Open Source Solution Breaks World Sorting Records 139
Posted
by
Soulskill
from the out-of-sorts dept.
from the out-of-sorts dept.
allenw writes "In a recent blog post, Yahoo's grid computing team announced that Apache Hadoop was used to break the current world sorting records in the annual GraySort contest. It topped the 'Gray' and 'Minute' sorts in the general purpose (Daytona) category. They sorted 1TB in 62 seconds, and 1PB in 16.25 hours. Apache Hadoop is the only open source software to ever win the competition. It also won the Terasort competition last year."
Overlords (Score:3, Funny)
I'm sure that I can rock their scores (Score:1, Funny)
Just give me a few minutes to patch together a bubblesort from my highschool Pascal class. I'll show them record speed!
Re:Overlords (Score:5, Funny)
I for one welcome our new datasorting overlords!
With a name like Apache Hadoop, I wouldn't be surprised if they came from Star Wars.
Re:I'm sure that I can rock their scores (Score:5, Funny)

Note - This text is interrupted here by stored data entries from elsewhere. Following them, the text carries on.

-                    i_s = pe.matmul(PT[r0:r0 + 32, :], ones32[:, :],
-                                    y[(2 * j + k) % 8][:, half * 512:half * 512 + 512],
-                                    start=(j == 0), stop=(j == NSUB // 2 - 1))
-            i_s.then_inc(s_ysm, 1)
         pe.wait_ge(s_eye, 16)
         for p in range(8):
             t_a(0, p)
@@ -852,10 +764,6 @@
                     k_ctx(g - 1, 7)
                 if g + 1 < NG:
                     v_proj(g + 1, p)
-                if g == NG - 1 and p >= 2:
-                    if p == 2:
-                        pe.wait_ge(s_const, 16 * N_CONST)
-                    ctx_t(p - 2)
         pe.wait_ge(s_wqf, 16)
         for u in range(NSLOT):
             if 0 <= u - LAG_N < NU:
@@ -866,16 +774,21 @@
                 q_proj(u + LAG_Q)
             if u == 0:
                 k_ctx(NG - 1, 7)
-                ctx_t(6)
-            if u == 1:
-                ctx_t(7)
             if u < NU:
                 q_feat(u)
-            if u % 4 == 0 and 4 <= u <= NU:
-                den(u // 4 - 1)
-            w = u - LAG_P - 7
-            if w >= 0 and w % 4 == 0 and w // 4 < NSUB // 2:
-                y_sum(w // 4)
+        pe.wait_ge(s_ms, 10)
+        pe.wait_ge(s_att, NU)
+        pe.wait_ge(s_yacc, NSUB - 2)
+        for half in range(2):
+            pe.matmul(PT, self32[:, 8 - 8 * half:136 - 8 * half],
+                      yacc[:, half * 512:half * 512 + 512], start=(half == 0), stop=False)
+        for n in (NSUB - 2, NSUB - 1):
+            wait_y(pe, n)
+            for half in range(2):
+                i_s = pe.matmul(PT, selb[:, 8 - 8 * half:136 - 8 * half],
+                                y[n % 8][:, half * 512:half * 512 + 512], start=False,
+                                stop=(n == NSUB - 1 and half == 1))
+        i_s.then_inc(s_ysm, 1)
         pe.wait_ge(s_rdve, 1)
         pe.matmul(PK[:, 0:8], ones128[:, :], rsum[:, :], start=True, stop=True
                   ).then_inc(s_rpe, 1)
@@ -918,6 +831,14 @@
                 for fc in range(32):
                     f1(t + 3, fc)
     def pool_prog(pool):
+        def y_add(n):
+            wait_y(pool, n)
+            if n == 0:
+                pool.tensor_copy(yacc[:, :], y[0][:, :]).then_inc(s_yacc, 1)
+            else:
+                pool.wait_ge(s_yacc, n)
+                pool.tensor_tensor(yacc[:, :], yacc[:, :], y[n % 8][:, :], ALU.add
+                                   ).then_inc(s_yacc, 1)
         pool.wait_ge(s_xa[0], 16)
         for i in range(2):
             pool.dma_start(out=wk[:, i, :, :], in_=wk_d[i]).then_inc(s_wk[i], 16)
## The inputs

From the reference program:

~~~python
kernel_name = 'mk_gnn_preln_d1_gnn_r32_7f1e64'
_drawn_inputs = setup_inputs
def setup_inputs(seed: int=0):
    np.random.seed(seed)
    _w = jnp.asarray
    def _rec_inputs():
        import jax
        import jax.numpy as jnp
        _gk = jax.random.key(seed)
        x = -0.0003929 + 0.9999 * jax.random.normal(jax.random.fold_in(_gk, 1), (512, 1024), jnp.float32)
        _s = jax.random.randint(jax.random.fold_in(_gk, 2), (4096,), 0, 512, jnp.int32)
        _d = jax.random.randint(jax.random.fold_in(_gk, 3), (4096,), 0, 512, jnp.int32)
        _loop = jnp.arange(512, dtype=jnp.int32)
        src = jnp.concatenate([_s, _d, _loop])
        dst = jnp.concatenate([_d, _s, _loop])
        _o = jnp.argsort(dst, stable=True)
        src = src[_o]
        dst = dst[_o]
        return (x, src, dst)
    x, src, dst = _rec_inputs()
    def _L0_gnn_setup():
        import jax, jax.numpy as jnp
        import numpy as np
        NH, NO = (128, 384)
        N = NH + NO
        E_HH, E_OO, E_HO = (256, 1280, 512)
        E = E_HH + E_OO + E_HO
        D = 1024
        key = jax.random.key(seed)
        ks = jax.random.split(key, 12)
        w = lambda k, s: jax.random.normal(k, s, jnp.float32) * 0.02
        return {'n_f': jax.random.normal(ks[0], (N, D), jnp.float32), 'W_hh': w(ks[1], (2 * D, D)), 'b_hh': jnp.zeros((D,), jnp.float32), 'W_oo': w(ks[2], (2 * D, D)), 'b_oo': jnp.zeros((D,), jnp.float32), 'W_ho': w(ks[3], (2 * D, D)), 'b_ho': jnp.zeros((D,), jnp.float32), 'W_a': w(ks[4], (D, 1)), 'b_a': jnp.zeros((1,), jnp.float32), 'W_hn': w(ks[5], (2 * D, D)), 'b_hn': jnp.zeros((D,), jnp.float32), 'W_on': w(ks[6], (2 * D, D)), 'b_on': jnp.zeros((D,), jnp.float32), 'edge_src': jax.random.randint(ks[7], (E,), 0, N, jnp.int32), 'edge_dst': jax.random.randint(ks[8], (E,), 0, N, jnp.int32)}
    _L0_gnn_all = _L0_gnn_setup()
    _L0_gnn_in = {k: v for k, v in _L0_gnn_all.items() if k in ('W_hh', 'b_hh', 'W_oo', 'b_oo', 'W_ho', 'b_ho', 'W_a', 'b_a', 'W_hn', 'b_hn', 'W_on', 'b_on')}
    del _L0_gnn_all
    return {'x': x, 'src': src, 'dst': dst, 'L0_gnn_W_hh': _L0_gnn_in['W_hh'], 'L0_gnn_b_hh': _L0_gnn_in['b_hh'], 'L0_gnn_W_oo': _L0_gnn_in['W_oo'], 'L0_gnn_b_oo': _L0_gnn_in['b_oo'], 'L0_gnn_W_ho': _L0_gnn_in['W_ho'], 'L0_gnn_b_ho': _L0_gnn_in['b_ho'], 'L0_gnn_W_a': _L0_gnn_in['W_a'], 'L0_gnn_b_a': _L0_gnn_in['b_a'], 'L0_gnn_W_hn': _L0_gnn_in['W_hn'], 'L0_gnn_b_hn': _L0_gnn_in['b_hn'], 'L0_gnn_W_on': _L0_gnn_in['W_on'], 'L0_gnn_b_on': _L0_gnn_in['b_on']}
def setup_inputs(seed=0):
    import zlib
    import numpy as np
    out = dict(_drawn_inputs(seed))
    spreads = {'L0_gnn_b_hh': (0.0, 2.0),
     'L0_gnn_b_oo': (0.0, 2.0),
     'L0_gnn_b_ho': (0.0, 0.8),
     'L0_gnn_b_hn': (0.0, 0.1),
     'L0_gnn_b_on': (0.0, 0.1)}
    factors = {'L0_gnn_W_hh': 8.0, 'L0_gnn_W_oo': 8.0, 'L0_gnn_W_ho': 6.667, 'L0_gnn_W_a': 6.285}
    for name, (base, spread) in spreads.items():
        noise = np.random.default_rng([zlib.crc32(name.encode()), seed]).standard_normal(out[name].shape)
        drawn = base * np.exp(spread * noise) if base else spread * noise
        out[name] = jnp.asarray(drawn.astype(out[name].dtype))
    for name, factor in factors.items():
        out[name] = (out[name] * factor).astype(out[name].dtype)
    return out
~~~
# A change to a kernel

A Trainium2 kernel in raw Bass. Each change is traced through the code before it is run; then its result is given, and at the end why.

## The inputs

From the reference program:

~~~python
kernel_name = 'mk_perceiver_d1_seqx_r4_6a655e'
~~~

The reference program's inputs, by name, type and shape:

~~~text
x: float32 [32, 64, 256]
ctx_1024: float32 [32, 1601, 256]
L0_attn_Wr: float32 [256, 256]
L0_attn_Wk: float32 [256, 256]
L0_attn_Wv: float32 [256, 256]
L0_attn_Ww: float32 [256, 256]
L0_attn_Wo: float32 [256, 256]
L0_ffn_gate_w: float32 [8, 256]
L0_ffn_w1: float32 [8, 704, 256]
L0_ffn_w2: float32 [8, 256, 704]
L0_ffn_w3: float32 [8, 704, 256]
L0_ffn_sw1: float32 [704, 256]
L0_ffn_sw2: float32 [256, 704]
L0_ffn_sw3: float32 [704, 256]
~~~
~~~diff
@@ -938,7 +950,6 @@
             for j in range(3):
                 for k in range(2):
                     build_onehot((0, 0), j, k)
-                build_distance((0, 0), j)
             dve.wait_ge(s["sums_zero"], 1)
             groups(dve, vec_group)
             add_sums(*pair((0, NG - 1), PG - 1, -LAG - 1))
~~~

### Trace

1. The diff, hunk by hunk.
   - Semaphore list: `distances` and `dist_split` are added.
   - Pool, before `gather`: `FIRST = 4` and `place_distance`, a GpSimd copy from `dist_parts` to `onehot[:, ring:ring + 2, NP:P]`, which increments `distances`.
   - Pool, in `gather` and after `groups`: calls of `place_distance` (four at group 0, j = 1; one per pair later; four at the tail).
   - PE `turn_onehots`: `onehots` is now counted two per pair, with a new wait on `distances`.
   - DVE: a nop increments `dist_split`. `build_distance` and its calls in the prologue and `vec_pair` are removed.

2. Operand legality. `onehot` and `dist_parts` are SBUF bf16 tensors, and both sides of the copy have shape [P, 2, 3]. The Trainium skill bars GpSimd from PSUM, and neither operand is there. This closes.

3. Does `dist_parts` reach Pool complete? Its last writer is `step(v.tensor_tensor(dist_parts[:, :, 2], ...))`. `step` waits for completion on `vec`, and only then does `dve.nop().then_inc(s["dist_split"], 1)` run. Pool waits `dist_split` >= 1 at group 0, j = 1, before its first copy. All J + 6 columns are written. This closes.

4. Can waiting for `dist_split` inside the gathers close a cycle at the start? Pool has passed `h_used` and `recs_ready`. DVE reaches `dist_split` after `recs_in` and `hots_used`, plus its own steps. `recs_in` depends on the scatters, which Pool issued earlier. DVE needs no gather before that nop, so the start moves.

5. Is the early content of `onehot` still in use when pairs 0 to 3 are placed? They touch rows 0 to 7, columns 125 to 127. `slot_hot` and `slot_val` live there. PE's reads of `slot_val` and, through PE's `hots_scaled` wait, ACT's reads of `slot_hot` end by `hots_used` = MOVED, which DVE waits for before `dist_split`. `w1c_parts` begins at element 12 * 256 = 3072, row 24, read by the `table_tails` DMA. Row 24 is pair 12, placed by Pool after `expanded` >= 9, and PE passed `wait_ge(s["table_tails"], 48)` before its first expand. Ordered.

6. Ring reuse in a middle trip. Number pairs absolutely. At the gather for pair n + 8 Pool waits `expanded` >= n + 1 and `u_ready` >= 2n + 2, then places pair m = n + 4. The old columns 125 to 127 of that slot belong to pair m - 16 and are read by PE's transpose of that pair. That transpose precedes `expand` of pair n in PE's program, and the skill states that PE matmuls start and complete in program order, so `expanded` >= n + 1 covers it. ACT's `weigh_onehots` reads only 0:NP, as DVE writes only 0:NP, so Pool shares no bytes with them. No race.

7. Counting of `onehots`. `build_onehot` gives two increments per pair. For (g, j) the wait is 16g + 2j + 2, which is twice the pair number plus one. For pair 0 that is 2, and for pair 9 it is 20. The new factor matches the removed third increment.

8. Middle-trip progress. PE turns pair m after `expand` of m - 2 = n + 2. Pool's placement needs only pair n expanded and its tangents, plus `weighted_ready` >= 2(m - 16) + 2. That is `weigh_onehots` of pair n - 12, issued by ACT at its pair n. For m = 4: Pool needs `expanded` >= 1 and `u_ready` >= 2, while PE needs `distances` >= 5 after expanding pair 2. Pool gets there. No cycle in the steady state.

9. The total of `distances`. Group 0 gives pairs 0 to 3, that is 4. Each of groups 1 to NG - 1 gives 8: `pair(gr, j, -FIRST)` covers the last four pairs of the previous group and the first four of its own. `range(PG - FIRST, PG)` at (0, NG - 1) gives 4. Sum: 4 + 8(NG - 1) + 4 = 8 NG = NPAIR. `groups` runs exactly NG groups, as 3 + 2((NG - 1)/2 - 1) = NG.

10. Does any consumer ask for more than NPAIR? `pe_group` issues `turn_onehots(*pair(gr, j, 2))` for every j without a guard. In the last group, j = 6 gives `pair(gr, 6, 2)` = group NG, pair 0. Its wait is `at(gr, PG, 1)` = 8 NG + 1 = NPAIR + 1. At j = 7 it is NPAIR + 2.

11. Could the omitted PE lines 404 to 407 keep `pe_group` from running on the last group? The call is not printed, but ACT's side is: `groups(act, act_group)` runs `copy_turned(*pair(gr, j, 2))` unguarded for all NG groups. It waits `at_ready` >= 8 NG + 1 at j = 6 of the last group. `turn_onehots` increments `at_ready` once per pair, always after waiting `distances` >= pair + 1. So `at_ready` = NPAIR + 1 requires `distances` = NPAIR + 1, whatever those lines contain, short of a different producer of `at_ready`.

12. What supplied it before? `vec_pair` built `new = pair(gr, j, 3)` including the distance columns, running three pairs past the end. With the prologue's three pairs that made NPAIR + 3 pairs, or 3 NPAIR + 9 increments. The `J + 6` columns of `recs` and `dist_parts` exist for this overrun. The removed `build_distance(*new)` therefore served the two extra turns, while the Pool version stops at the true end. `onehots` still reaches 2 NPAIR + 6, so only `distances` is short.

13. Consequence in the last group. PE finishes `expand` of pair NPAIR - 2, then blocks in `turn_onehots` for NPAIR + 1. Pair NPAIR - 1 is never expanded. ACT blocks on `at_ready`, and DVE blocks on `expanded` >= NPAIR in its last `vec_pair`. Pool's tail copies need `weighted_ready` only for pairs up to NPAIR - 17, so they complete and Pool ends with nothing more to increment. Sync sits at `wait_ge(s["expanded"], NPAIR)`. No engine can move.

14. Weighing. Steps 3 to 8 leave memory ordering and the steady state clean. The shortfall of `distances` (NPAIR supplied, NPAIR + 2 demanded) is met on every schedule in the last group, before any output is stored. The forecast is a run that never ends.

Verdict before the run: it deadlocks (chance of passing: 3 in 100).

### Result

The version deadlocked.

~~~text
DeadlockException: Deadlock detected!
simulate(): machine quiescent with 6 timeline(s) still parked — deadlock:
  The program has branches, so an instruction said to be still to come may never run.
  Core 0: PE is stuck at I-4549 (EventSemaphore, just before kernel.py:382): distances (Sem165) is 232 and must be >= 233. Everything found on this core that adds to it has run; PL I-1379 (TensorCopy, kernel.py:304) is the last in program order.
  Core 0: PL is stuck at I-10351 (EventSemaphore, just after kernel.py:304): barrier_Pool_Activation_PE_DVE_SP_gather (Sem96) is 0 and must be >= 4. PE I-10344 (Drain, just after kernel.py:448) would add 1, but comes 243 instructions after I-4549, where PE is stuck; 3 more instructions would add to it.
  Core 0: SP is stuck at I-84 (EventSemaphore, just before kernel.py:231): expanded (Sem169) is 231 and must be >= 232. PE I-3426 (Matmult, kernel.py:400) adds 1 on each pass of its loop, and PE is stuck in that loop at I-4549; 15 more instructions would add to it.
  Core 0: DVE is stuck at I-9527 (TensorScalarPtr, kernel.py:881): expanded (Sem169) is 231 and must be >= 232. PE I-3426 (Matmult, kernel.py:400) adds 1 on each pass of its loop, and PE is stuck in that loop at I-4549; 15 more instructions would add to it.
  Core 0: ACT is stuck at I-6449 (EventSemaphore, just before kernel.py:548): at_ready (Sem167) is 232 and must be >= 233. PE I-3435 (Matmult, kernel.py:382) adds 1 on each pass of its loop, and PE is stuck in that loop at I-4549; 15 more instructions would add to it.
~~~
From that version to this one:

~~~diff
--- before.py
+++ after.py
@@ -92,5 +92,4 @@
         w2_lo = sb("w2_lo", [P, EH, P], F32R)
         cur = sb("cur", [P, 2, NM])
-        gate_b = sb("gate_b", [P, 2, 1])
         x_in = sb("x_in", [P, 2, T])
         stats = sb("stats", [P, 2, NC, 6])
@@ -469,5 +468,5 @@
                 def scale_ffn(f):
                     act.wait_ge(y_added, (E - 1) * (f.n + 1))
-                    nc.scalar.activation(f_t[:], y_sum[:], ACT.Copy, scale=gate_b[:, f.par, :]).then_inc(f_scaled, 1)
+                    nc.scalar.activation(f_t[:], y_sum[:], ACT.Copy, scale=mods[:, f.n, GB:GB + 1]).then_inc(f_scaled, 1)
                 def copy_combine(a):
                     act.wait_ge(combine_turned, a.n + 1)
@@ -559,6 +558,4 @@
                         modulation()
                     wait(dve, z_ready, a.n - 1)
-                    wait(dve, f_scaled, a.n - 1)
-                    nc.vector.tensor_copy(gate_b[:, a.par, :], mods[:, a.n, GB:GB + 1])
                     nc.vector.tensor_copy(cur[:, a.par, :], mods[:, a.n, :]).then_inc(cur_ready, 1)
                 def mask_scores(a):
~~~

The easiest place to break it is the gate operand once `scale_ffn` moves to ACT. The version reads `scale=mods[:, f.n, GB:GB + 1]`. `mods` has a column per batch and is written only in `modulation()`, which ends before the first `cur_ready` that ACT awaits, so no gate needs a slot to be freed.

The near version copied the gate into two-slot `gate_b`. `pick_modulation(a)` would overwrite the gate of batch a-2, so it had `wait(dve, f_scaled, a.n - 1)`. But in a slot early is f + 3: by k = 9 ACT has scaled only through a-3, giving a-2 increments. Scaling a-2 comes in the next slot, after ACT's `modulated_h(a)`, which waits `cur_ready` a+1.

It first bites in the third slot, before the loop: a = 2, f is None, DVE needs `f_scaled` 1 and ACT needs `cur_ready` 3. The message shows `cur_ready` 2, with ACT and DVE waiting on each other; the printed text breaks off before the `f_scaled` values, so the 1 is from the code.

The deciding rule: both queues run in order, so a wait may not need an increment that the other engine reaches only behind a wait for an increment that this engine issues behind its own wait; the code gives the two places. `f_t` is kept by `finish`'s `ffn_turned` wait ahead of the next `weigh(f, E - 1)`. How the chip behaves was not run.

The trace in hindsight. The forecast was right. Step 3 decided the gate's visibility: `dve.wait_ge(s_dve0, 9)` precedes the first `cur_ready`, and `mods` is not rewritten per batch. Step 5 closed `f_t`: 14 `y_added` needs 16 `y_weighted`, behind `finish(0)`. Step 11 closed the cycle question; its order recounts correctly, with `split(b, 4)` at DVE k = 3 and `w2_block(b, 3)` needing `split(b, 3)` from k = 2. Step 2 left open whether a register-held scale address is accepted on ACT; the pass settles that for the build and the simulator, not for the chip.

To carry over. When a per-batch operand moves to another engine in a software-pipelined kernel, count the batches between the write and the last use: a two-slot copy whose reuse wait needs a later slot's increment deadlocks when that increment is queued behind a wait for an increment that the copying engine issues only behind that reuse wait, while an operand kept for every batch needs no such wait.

My sort [wikipedia.org] will totally beat yours!
Re:I'm sure that I can rock their scores (Score:3, Funny)
Bogosort: for when you have you are paid by the hour, but aren't penalised for being late.
Is it settled? (Score:5, Funny)
So, it appears they have finally sorted out whether open source beats proprietary.
Re:I'm sure that I can rock their scores (Score:4, Funny)
I've asked lots of interview candidates to implement randomSort. They've never heard of it, so then I describe the algorithm.
Watching their eyes go wide is the highlight of the interview, typically.
Occasionally some person who has overcome their interview nervousness will, with eager honesty, try to implore to me that this is not a very good sort algorithm, and that much better ones are taught in universities these days.
Good Times.
Re:What data? (Score:5, Funny)
This doesn't say anything if we don't know what kind of records were supposed to be sorted.
It's amazing what you can learn if you actually RTFA.
All of the sort benchmarks measure the time to sort different numbers of 100 byte records.
If that's not good enough for you, post your email address and maybe someone will be kind enough to send you the 100TB and 1PB data files they used.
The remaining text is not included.